- **EXERCISE**
Would you return the lines between the one holding "4. Index buffers." and the one holding "7. Logits shapes.", inclusive, and only those, exactly as they stand in the listing below?

Content starts

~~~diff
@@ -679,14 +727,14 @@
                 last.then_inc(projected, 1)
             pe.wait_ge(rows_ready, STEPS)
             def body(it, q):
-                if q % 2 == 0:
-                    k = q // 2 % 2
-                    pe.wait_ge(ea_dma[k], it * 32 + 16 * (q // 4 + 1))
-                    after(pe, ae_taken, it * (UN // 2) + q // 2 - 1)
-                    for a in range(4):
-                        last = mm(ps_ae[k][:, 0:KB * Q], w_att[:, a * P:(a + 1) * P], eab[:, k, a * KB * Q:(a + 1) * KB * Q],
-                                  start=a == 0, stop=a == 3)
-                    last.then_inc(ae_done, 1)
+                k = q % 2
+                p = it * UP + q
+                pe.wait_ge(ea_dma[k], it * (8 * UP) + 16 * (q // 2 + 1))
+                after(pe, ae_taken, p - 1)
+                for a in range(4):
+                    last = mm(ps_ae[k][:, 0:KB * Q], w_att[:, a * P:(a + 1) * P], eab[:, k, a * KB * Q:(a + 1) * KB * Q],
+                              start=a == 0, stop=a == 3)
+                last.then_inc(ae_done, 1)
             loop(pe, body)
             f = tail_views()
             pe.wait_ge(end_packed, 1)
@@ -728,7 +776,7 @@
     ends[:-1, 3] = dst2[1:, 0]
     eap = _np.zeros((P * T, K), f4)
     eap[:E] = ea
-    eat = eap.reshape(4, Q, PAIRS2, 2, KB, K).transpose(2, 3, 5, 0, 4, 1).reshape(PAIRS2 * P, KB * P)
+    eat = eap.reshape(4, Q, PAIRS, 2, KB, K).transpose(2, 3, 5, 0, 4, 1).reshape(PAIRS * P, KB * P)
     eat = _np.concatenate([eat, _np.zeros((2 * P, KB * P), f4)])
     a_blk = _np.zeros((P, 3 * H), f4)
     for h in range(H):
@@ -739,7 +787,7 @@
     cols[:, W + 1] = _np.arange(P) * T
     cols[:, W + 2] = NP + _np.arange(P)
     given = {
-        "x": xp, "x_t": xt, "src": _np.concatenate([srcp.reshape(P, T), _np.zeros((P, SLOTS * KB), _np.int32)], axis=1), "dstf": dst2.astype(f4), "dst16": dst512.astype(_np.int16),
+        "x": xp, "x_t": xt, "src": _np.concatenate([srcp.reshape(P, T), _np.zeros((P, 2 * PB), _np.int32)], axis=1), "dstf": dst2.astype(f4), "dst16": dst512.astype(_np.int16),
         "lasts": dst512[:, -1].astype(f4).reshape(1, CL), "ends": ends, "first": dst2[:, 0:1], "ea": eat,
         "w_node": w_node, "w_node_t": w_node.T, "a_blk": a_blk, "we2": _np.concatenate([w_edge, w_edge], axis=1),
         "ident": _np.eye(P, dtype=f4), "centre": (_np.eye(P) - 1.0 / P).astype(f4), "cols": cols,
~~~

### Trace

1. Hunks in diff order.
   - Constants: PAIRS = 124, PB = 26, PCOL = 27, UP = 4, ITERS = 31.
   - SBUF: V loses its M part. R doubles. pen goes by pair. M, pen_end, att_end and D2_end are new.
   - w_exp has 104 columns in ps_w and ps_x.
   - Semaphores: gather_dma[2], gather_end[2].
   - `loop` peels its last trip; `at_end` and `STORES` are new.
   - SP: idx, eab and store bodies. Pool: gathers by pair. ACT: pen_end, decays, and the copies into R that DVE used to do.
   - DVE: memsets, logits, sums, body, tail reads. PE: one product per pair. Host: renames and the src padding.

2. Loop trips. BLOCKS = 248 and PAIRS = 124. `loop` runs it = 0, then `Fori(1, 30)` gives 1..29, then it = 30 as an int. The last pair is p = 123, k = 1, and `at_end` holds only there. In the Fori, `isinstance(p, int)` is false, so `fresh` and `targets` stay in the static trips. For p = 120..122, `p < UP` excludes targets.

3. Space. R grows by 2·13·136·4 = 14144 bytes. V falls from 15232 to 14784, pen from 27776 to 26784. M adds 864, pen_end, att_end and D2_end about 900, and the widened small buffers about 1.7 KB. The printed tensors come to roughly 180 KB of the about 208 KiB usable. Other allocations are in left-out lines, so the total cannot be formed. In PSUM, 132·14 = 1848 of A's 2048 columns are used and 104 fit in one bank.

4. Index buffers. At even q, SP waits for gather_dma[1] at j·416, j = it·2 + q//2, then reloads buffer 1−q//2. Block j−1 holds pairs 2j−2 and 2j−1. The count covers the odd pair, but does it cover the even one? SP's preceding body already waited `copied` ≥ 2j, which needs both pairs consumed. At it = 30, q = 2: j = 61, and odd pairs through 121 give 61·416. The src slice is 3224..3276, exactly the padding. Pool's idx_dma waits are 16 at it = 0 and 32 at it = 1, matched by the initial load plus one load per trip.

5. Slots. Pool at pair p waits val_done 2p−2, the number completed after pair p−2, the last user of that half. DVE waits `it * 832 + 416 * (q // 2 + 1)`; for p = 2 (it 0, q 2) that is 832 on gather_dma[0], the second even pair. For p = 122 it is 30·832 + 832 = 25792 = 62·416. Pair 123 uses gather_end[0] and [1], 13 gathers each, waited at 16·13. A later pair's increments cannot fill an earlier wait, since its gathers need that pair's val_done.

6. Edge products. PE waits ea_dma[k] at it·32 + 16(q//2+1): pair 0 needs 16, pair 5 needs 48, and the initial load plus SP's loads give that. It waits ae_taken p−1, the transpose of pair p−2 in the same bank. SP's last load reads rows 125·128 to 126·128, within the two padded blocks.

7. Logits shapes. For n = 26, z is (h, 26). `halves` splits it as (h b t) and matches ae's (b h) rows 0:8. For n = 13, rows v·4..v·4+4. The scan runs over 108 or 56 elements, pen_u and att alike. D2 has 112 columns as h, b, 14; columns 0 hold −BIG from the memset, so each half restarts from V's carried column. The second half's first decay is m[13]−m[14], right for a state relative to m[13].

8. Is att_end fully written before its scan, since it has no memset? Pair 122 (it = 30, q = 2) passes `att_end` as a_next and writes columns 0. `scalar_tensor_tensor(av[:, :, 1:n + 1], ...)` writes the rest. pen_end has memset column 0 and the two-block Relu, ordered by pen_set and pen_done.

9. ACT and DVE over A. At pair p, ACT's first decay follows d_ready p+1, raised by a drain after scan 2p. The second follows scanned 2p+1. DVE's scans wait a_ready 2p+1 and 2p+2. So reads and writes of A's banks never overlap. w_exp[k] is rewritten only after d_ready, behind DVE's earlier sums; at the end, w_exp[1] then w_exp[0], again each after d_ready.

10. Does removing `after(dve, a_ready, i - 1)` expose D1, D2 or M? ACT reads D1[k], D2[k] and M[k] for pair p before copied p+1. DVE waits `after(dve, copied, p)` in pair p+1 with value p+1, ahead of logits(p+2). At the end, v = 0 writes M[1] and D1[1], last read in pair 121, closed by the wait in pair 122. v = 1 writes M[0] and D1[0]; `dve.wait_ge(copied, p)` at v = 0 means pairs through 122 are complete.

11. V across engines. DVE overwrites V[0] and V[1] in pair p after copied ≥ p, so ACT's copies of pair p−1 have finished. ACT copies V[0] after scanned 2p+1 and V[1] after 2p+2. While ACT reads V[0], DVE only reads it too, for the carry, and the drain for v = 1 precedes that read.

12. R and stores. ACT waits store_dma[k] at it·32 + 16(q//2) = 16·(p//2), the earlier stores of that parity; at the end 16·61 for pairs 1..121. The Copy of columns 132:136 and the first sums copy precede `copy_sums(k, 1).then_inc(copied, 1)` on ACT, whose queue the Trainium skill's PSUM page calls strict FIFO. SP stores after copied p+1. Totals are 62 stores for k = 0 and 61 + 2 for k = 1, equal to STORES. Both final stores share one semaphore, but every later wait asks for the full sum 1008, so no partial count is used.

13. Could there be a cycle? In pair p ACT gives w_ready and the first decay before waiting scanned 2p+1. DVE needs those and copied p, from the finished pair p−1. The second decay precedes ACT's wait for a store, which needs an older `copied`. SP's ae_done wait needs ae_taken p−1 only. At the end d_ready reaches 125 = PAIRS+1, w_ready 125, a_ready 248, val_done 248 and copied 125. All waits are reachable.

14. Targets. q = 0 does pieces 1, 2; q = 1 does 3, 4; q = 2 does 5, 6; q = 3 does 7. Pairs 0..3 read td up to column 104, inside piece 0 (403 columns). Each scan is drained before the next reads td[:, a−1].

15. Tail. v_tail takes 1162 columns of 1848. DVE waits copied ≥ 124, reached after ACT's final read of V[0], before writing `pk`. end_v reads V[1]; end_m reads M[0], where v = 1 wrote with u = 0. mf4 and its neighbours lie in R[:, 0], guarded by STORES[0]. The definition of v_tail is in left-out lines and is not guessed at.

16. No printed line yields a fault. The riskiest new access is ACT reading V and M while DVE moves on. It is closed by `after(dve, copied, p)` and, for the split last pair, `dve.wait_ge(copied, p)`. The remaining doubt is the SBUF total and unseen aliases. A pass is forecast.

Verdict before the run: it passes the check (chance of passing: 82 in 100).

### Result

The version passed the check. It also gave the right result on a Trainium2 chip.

Content ends

- **EXERCISE SOLUTION**
4. Index buffers. At even q, SP waits for gather_dma[1] at j·416, j = it·2 + q//2, then reloads buffer 1−q//2. Block j−1 holds pairs 2j−2 and 2j−1. The count covers the odd pair, but does it cover the even one? SP's preceding body already waited `copied` ≥ 2j, which needs both pairs consumed. At it = 30, q = 2: j = 61, and odd pairs through 121 give 61·416. The src slice is 3224..3276, exactly the padding. Pool's idx_dma waits are 16 at it = 0 and 32 at it = 1, matched by the initial load plus one load per trip.

5. Slots. Pool at pair p waits val_done 2p−2, the number completed after pair p−2, the last user of that half. DVE waits `it * 832 + 416 * (q // 2 + 1)`; for p = 2 (it 0, q 2) that is 832 on gather_dma[0], the second even pair. For p = 122 it is 30·832 + 832 = 25792 = 62·416. Pair 123 uses gather_end[0] and [1], 13 gathers each, waited at 16·13. A later pair's increments cannot fill an earlier wait, since its gathers need that pair's val_done.

6. Edge products. PE waits ea_dma[k] at it·32 + 16(q//2+1): pair 0 needs 16, pair 5 needs 48, and the initial load plus SP's loads give that. It waits ae_taken p−1, the transpose of pair p−2 in the same bank. SP's last load reads rows 125·128 to 126·128, within the two padded blocks.

7. Logits shapes. For n = 26, z is (h, 26). `halves` splits it as (h b t) and matches ae's (b h) rows 0:8. For n = 13, rows v·4..v·4+4. The scan runs over 108 or 56 elements, pen_u and att alike. D2 has 112 columns as h, b, 14; columns 0 hold −BIG from the memset, so each half restarts from V's carried column. The second half's first decay is m[13]−m[14], right for a state relative to m[13].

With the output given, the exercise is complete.